IMF macroeconomic advice: ‘thanks, but no thanks’

23 November 2006

versión en español

The IMF’s ability to dictate economic policy to member states is fraying because of lost credibility in the wake of its failures in East Asia, Argentina and Russia (see Updates 8, 10, 28). Smaller developing countries are now joining the larger ones such as Brazil and Indonesia in rejecting the Fund’s interference in their economies.

In the midst of Ecuador’s presidential election in October, the IMF reportedly recommended in private that the government accumulate reserves to guard against a drop in the oil price and a possible adverse ruling in an investment arbitration case with a multinational oil company. The September 2006 World Economic Outlook (WEO), a semi-annual IMF report, criticised Ecuador’s energy investment policies.

Ecuadorean economy minister Armando Rodas called the WEO “a poor report filled with fallacies”. The advice on reserves prompted the minister of foreign affairs Francisco Carrion to state “Ecuador will act according to its own interests rather than upon the recommendations of international institutions.” Rodas demanded that the IMF stop “meddling in the legal and internal affairs of Ecuador and respect its sovereignty.” One candidate in November’s presidential run-off, Rafael Correa, has flirted with declaring a unilateral moratorium on repayment of Ecuador’s debt to the IMF to free up resources for social programmes.

South Africa has also publicly refused the IMF’s advice. The central bank in South Africa has a relatively broad band for its inflation target of three to six per cent. In the Fund’s 2006 Article IV consultation, an annual economic report produced for each Fund member, staff suggested that the bank explicitly target the midpoint of the band. Central bank governor Tito Mboweni rebuffed the IMF and declared that both he and the finance minister Trevor Manuel agreed that the IMF should “avoid anything that would appear to be policy prescriptive for countries which are not borrowing from [it]”.

Rates, reserves policies in flux

The industrial world, increasingly concerned over China’s trade surplus growth, is pushing for the IMF to increase its surveillance of exchange rate regimes. This has been bolstered by an Independent Evaluation Office report that criticised the Fund’s surveillance efforts (see Update 51). One idea floated by US researcher John Williamson, among others, is for the IMF to publish equilibrium exchange rates for each member country regardless of the currency regime in use. It is widely viewed that this suggestion is targeted at China, whose currency is considered undervalued by the United States and Europe.

However, an October Fund working paper by Dunaway, Leigh and Li casts doubt on this exercise, concluding that “small changes in model specifications, explanatory variable definitions, and time periods used in estimation can lead to very substantial differences in equilibrium real exchange rate estimates. Thus, such estimates should be treated with great caution.”
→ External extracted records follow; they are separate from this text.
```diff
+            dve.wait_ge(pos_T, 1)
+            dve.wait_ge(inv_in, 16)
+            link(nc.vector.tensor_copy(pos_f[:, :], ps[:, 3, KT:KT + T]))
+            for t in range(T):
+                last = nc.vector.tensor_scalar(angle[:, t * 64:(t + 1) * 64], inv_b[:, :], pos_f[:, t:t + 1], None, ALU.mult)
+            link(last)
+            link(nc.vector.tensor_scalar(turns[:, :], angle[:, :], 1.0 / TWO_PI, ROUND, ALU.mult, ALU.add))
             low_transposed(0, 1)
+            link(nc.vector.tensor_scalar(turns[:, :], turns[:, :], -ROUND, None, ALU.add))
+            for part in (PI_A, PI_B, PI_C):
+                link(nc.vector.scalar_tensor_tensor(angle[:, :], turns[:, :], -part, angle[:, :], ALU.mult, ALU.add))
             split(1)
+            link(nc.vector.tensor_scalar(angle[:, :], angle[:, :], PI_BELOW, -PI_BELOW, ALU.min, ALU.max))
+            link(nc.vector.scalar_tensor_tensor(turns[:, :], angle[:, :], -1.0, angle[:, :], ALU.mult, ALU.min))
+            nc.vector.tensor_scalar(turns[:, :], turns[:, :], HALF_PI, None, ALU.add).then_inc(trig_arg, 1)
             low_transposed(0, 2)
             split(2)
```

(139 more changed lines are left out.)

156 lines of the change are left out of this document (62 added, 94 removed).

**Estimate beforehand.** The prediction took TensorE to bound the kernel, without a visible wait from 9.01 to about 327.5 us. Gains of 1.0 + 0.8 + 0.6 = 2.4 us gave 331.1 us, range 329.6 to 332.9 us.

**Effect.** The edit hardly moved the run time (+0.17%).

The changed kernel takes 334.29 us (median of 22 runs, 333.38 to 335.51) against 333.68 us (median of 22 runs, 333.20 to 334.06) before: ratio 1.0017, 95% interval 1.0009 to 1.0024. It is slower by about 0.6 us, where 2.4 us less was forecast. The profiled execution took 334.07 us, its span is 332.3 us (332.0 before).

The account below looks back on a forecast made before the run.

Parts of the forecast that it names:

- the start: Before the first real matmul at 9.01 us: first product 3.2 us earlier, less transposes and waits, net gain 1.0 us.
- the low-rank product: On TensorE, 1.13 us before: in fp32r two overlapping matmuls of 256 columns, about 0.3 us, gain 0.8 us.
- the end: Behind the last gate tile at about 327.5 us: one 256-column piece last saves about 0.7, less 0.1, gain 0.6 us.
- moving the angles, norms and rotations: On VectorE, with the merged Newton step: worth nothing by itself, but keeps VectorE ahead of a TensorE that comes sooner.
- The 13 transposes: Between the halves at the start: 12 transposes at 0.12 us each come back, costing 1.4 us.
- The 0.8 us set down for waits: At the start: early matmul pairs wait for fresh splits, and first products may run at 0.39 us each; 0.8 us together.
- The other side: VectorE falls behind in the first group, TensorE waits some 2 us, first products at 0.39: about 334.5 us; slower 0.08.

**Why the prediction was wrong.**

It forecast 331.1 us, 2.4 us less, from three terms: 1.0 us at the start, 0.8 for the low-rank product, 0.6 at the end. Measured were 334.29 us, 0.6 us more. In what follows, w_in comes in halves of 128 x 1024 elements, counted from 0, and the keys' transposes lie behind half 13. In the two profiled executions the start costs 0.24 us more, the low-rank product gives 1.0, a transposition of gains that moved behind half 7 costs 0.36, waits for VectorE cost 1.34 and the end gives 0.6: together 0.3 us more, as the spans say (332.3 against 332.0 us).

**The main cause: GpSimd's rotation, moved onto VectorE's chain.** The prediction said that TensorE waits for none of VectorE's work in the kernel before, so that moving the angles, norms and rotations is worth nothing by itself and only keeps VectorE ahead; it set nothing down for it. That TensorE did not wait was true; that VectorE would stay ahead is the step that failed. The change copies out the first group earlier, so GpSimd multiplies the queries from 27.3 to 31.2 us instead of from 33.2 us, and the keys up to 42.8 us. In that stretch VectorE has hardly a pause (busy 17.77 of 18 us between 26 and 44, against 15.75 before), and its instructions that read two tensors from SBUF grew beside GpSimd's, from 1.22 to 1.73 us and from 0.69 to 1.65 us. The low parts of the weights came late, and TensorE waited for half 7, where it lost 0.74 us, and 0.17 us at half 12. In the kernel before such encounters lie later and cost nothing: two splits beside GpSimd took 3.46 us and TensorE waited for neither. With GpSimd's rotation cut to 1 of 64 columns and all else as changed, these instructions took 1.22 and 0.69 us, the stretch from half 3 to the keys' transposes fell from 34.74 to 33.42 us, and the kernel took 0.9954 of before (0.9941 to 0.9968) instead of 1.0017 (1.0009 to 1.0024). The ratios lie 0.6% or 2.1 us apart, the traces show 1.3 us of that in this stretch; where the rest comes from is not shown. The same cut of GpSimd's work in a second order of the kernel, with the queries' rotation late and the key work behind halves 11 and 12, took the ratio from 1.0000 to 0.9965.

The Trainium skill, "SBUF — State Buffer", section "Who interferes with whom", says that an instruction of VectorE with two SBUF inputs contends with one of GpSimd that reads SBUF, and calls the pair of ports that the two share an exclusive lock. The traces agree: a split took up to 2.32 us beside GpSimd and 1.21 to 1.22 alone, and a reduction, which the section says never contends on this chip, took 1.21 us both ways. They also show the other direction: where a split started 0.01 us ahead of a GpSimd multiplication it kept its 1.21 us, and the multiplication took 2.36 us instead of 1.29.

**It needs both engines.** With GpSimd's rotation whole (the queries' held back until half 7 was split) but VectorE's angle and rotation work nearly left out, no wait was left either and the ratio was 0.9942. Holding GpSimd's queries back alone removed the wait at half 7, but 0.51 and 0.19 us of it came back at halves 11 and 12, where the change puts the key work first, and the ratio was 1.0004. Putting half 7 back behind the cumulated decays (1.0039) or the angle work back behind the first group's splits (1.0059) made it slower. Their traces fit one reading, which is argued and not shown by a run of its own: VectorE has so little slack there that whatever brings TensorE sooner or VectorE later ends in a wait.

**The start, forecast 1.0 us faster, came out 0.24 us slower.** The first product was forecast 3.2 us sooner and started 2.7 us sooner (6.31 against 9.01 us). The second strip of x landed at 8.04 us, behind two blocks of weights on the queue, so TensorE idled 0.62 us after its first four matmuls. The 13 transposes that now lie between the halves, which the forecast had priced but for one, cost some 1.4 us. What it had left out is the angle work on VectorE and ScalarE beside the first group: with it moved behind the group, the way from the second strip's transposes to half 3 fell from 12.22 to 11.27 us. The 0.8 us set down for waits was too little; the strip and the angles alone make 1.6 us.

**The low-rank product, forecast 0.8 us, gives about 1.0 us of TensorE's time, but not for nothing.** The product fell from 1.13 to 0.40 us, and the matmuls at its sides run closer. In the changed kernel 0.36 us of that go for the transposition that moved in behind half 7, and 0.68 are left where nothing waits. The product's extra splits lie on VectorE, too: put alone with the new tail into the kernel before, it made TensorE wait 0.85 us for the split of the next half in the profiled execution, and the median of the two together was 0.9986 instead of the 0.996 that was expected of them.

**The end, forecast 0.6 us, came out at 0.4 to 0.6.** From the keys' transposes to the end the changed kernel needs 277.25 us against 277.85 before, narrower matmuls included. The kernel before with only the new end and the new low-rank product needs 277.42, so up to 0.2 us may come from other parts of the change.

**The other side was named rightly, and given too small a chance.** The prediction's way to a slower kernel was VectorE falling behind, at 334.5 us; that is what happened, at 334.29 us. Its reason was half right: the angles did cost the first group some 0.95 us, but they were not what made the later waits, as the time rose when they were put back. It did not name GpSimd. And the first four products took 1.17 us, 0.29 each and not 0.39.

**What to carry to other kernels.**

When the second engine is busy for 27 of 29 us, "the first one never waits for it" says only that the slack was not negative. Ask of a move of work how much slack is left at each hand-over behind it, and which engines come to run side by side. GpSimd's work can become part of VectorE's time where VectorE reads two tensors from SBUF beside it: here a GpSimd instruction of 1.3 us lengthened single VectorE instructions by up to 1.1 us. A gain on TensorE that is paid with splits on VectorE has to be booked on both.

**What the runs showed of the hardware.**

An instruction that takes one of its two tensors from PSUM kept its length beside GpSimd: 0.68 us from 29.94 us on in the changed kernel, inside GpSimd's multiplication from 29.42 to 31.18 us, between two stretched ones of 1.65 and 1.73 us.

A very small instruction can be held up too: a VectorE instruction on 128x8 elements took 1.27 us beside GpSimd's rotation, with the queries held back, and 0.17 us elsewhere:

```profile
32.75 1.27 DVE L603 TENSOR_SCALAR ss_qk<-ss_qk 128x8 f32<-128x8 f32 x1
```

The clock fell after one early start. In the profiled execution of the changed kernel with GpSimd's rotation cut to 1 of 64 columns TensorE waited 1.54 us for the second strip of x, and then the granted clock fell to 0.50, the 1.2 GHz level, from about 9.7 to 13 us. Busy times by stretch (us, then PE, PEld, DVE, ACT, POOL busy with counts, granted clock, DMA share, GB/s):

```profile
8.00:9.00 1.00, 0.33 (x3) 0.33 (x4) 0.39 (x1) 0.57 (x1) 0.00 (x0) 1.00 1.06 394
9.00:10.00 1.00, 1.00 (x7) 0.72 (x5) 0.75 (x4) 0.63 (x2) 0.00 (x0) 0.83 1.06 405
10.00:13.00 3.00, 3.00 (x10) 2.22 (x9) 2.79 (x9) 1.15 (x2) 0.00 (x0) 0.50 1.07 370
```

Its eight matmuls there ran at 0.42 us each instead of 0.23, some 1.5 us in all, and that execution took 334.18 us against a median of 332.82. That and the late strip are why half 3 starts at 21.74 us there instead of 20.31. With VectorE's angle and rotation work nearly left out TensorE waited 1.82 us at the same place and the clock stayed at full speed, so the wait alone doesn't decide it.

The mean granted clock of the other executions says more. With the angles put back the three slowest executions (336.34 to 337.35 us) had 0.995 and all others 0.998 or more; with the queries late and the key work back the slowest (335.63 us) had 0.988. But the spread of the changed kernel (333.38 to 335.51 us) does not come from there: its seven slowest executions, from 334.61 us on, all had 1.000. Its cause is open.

The executive board is still reviewing the IMF’s policy on exchange rate surveillance, which was last revised in 1977, but it is unlikely to reach consensus on this topic. In his statement to the IMFC, Nor Mohammed Yakcop, Malaysia’s finance minister, argued against the review of the policy, saying “we do not support the proposal for the Fund to determine and make public whether a member’s exchange rate is misaligned. It is widely known that the estimation of equilibrium exchange rate levels is highly sensitive to the underlying assumption.” Similar resistance was expressed by ministers from Argentina and Nigeria.

A recent Fund working paper on the optimal level of foreign exchange reserves by Jeanne and Rancière was unable to account for the enormous build up of dollars in East Asia’s coffers over the last few years. The weakness of the model was its assumption that the sole rationale for holding reserves was to buffer against shocks to growth from sudden stops of capital inflows. It ignored the political and economic risks countries and politicians face in going to the IMF during a crisis.

A recent G24 technical paper by Injoo Sohn of Princeton University explained Asian countries’ rationale in developing alternatives to the IMF as a counterweight strategy. “An increasing number of developing countries have questioned the legitimacy and effectiveness of the relatively exclusive decision-making structure of global financial governance, particularly after the 1997-98 Asian financial crisis. East Asia is thus calling for substantial IMF reform at the global level while pursuing new financial multilateralism at the regional level.”

Imbalances remain

Meanwhile global economic imbalances continue to increase with the WEO predicting that “the US current account deficit would rise further – to 6.9 per cent of GDP in 2007 – with large surpluses continuing in Japan, parts of emerging Asia, and oil-exporting countries in the Middle East and elsewhere.” The multilateral consultations initiated by the IMF in June (see Update 51) were to help unwind these imbalances, but as of yet have produced no results.

The IMF has recommended strengthened policies to ease orderly adjustment, including increasing exchange rate flexibility in China, reducing US fiscal deficits, implementing structural reforms in Europe and Japan, and additional spending by oil exporters. Larry Elliot, business editor at UK newspaper the Guardian, was doubtful of the IMF’s ability to convince the major players to take the necessary moves. “Believe it when you see it. In the meantime, the clock is ticking.”